Von Apodar –
Am Morgen erwartete uns ein fabelhaftes Frühstücksbuffet, das uns etwas zu lang verweilen liess. Aber noch immer trugen wir das Hochgefühl des gestrigen Tages in uns. Was kann uns denn schon passieren. Das wenig freundliche Wetter würdigten wir keines Blickes. Voller Tatendrang holten wir unsere Räder aus dem Schuppen, mittlerweile bei Nieselregen. Im Nebel konnten wir kaum 100 Meter weit sehen. Für die bevorstehende Abfahrt verhieß das nichts Gutes. Bei nur noch 9 Grad fuhren wir los. Allzuviel Kleidung für Regenwetter hatten wir nicht dabei. Aber wir fahren ja nach Südtirol, jenseits des Reschen empfängt uns sicher herrliches Wetter.

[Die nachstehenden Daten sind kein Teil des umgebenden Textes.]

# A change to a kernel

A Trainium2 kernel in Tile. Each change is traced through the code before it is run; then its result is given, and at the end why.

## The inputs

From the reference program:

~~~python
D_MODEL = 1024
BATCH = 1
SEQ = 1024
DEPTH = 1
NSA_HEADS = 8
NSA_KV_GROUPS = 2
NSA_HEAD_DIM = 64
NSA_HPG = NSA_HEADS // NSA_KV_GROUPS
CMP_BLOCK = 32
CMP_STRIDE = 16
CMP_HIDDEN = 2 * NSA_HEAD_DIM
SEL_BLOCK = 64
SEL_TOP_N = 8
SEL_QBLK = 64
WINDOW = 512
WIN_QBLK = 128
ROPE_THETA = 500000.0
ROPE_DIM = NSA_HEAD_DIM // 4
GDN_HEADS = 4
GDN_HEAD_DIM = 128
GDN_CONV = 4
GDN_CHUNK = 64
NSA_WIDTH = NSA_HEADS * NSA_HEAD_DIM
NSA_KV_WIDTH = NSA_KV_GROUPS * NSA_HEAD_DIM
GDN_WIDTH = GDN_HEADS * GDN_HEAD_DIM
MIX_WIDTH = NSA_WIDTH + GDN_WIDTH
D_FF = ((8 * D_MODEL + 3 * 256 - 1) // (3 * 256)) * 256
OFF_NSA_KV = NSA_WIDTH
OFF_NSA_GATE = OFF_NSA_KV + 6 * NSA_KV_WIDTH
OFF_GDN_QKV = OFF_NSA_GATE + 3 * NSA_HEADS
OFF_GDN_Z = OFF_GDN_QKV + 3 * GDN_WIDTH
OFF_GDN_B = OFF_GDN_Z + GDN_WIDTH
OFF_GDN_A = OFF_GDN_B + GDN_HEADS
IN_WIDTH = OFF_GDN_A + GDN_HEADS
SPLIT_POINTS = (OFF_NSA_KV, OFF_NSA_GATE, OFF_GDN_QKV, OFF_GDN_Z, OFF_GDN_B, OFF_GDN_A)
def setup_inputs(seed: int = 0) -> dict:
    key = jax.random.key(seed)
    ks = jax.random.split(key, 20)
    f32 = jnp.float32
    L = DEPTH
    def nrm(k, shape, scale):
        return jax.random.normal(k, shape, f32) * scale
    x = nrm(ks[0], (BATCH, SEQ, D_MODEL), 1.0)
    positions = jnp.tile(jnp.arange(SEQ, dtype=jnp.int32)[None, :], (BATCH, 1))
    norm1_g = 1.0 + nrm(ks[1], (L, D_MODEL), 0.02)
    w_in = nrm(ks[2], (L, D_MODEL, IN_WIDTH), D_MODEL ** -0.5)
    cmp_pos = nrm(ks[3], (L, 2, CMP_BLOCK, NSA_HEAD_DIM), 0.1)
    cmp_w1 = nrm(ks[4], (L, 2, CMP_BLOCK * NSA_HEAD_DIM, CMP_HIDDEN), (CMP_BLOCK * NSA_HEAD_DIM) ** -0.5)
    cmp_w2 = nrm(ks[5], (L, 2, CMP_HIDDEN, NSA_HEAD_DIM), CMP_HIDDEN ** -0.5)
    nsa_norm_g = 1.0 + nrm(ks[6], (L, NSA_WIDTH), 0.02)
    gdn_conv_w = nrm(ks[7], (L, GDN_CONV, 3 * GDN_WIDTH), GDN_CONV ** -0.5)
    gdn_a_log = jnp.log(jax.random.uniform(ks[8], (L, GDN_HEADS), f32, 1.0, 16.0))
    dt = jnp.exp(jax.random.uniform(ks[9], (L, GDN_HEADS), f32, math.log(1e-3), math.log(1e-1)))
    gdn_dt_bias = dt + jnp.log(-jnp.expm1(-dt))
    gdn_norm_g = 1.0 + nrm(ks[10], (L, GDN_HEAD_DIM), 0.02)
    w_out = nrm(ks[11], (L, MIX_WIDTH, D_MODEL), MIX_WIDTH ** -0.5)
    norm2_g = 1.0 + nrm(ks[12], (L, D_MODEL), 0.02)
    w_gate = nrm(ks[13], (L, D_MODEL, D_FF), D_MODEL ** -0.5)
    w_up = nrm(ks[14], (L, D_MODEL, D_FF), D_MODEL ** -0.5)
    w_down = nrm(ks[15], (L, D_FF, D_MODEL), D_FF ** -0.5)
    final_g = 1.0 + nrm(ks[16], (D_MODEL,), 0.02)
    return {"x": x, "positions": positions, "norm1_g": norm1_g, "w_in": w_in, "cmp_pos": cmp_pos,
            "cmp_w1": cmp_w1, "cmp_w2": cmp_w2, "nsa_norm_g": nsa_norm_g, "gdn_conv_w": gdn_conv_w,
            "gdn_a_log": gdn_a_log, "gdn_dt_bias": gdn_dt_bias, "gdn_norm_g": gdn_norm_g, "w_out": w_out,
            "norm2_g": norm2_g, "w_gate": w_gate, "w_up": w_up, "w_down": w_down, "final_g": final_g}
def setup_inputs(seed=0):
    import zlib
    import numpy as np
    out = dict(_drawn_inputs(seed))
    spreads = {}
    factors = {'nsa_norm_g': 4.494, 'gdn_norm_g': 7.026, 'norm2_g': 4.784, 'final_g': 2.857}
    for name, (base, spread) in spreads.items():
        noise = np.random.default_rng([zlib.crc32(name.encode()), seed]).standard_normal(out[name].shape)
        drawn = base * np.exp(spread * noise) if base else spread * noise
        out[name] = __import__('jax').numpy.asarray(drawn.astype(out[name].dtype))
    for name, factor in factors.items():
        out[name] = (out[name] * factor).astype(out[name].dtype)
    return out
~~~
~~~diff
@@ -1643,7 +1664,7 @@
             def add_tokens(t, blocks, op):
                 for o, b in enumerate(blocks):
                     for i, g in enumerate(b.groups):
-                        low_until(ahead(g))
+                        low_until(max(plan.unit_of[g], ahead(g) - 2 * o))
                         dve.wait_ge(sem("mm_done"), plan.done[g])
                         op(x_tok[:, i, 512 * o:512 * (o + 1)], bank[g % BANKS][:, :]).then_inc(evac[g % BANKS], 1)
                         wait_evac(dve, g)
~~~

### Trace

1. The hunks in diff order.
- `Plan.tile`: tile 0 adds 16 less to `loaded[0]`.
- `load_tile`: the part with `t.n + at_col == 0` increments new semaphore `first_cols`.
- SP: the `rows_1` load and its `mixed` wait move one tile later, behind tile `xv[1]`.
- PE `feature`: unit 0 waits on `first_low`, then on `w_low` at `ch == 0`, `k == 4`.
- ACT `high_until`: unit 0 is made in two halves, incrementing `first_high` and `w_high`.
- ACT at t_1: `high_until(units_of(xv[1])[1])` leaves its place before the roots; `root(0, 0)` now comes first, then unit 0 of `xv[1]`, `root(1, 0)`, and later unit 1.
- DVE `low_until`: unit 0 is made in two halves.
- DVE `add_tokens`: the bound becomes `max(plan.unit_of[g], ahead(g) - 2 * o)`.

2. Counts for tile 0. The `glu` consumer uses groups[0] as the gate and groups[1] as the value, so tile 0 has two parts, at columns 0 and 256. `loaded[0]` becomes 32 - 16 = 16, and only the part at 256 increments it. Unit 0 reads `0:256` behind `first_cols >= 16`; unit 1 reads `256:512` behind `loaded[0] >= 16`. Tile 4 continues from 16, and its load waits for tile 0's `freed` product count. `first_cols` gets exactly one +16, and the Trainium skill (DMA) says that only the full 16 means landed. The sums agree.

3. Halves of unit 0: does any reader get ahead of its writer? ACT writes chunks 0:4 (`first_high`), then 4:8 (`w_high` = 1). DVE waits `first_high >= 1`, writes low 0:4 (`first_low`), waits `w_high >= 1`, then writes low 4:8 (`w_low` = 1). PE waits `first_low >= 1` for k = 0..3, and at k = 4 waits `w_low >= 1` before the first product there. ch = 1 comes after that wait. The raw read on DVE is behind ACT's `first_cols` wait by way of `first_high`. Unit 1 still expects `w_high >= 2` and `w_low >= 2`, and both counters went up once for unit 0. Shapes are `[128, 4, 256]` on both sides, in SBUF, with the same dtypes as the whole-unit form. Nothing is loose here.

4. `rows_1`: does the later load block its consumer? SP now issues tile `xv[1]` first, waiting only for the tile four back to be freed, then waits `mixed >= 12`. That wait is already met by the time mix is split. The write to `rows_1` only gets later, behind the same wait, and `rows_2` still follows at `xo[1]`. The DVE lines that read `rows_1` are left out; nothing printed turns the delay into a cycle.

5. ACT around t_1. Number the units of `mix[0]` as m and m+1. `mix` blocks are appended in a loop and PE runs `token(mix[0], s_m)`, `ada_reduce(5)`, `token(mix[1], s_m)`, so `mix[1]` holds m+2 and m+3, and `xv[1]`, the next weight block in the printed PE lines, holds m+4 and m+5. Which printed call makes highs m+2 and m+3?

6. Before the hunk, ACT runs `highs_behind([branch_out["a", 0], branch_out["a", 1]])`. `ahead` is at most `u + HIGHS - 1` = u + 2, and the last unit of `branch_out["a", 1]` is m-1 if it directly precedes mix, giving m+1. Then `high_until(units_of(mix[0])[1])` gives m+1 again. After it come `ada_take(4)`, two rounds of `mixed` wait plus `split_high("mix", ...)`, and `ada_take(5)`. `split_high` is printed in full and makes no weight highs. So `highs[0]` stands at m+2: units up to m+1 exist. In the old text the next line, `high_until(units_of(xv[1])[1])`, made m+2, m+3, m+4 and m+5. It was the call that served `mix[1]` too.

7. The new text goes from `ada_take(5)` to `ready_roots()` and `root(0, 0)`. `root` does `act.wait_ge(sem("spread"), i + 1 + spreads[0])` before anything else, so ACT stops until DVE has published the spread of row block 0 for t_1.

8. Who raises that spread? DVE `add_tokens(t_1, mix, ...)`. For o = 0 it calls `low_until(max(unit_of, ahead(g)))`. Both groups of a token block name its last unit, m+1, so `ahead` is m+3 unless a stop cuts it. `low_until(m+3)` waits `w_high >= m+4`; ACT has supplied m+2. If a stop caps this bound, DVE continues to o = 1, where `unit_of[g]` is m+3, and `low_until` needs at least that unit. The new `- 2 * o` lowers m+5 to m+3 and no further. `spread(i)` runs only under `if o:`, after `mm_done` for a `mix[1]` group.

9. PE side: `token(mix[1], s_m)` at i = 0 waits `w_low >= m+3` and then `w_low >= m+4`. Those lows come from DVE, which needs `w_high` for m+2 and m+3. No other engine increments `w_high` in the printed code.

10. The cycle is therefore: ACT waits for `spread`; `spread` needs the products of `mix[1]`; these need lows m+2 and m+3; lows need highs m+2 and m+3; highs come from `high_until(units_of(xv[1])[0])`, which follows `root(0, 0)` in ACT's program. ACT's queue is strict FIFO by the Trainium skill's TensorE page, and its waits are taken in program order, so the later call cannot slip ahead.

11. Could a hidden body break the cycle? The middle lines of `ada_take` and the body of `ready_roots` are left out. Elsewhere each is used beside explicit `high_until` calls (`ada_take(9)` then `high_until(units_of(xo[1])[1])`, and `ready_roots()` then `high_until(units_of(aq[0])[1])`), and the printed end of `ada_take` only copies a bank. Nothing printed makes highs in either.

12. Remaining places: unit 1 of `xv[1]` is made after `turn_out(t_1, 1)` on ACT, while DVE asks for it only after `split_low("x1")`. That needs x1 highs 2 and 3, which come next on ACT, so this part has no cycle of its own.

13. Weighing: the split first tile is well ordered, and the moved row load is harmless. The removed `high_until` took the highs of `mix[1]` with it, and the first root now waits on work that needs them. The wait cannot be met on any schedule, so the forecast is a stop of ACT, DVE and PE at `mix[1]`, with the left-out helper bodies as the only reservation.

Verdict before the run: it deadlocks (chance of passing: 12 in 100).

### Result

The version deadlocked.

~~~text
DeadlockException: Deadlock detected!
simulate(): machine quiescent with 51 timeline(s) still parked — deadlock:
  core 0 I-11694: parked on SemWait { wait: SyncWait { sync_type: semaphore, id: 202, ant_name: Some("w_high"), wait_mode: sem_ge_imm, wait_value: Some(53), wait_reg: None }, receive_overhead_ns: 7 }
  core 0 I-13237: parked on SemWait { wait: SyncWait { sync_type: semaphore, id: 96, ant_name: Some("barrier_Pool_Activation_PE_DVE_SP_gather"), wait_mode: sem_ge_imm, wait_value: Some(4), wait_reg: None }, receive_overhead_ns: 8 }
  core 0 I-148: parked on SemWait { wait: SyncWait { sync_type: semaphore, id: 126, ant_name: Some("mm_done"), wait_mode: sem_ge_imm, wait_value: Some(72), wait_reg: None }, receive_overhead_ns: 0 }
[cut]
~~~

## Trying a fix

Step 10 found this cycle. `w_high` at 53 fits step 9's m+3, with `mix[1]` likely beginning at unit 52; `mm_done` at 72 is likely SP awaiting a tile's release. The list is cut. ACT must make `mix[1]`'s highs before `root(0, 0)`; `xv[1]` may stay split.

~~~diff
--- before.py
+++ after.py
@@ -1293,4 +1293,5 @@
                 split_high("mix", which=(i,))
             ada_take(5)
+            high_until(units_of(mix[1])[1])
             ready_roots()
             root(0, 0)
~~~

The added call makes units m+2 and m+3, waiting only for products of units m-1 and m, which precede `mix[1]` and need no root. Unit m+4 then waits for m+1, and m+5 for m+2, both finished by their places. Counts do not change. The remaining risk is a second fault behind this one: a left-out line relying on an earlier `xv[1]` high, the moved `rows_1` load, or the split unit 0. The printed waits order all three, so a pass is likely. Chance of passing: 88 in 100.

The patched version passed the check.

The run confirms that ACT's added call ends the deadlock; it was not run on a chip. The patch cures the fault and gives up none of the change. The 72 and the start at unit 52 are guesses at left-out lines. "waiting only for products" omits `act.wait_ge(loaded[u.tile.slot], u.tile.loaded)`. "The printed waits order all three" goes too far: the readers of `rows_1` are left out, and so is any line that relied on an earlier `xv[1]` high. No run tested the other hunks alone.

Der Regen wurde stärker, heftiger Wind kam auf. Doch bis zum erlösenden Reschen ist es nicht mehr weit. Dann kommen 170 km Abfahrt, träumten wir. Auf der Passhöhe gab es keinen Wetterumschwung, auch kein Hoch- oder Glücksgefühl. Nur weg in den sonnigen Süden. Doch statt bergab ging es am Westufer des Reschensees erst einmal wieder bergauf. Grundlos und unverständlich. Endlich war der Scheitelpunkt erreicht und es ging abwärts, aber wie! Bei kräftigem Gegenwind, mit Regen vermischt, durften wir fleißig treten, um wenigstens 20-25 km/h zu schaffen. Da das Sträßlein sehr schmal und sehr verwinkelt war, durften wir ständig bremsen. Die kinetische Energie des Aufstiegs verpuffte beinahe wirkungslos. Aber wir hielten uns tapfer und strampelten durch Apfelhaine nach Meran. Der Regen hat inzwischen aufgehört, der Wind nicht. Bei mittlerweile annehmbaren Temperaturen schlenderten wir durch Meran und suchten ein Fahrradgeschäft, um Kettenfutter für das Rad meiner Tochter zu besorgen. Das rege Treiben in Merans beinahe mediterraner Altstadt heiterte uns wieder auf. Trotz der verlockenden Straßencafes war an eine längere Pause nicht zu denken. Auf dem Weg nach Bozen setzte der Regen wieder ein. Doch wir waren schon wettererprobt und lamentierten nicht mehr über unser ungnädiges Schicksal.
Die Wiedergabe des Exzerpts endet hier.